Tue Sep 22 00:24:07 CEST 2009

On Mon, 21 Sep 2009 at 22:12, Senthil Kumaran wrote:

> On Mon, Sep 21, 2009 at 11:10:25AM -0400, Jim Jewett wrote:
>> I think this was the wrong fix; the point was to show that some
>> encodings aren't "complete".  ASCII wasn't, but I think UTF-8 actually
>> is.
>>
>> Maybe change from
>>
>>>  Encodings don't have to handle every possible Unicode character, and most
>> to:
>>
>> Encodings don't have to handle every possible Unicode character, and
>> most encodings don't.  Most notably, the 'ASCII' encoding doesn't.
>> (Python's default encoding has been changed to 'UTF-8', which does
>> handle all valid Unicode characters.)
>
> +1 on this change in wording.  No need for ()s IMO.
>
> I was curious to know why it was previous sentence was  removed than
> mentioning that the default encoding has changed from ascii to UTF-8.

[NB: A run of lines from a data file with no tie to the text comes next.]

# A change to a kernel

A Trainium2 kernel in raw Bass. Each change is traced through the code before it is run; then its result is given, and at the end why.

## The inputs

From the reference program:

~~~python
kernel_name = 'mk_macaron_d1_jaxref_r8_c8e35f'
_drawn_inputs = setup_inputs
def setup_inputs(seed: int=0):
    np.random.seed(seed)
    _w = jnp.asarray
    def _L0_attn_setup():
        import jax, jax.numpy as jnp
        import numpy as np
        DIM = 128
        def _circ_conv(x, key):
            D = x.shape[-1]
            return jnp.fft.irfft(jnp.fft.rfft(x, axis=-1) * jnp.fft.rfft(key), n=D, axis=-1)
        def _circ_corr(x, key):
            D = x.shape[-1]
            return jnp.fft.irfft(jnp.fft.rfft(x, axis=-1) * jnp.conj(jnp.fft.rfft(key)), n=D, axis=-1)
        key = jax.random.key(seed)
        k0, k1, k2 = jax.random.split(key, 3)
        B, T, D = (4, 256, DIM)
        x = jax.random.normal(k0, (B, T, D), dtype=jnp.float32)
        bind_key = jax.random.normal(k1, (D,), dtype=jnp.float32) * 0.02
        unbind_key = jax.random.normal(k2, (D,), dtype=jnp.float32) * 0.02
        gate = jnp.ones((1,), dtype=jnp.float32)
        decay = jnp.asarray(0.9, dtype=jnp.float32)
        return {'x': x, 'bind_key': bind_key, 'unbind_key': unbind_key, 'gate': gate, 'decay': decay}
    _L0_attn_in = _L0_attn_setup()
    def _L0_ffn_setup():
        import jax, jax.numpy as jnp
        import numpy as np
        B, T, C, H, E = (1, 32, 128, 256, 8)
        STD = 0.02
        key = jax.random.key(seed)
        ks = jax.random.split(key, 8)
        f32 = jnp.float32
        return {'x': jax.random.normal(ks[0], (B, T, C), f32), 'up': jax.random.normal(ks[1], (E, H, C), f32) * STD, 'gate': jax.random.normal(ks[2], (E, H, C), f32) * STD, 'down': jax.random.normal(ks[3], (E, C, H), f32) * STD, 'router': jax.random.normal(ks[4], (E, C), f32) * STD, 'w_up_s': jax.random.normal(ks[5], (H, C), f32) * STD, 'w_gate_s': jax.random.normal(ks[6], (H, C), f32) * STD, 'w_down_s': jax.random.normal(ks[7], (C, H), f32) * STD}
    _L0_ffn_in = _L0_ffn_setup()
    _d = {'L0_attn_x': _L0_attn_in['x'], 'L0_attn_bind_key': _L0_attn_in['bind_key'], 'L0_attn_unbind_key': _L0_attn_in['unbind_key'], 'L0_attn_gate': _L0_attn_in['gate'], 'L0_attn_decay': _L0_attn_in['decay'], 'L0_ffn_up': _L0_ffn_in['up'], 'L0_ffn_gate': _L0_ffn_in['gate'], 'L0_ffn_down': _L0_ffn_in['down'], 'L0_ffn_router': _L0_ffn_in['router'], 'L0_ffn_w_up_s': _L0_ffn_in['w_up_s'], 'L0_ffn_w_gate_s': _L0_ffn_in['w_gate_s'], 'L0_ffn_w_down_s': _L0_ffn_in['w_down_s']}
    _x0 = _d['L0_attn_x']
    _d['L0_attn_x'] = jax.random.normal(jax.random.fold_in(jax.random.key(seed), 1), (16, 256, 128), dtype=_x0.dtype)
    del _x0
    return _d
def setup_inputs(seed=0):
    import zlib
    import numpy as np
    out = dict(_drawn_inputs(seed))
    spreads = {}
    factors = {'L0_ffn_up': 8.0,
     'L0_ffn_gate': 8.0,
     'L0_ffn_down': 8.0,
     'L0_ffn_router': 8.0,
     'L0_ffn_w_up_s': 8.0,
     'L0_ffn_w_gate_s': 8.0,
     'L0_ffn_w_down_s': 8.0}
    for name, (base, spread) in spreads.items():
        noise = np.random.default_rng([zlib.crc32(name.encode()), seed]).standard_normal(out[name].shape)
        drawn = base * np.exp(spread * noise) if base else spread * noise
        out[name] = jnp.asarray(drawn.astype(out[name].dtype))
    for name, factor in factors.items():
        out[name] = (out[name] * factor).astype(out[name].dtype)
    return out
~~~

UTF-8 isn't introduced until later in the section.  At that point one
could mention that Python uses that as its default encoding, but what
exactly does that mean?  In the context of a howto, that would seem to
need explanation.  One explanation is provided in the subsequent section:
the "Unicode Literals in Python Source Code" subsection explains that
the default source encoding is UTF-8 and what that means.

Then there's getdefaultencoding, which returns 'utf-8' on my python3,
but isn't mentioned in the howto.

So I think deleting the sentence (as was done) is good, because its
presence there was not particularly enlightening.  But the explanation
in the subsequent section may be incomplete.

--David

PS: I also notice that the section on filenames doesn't mention PEP 383
encoding...but perhaps that is beyond the scope of the howto?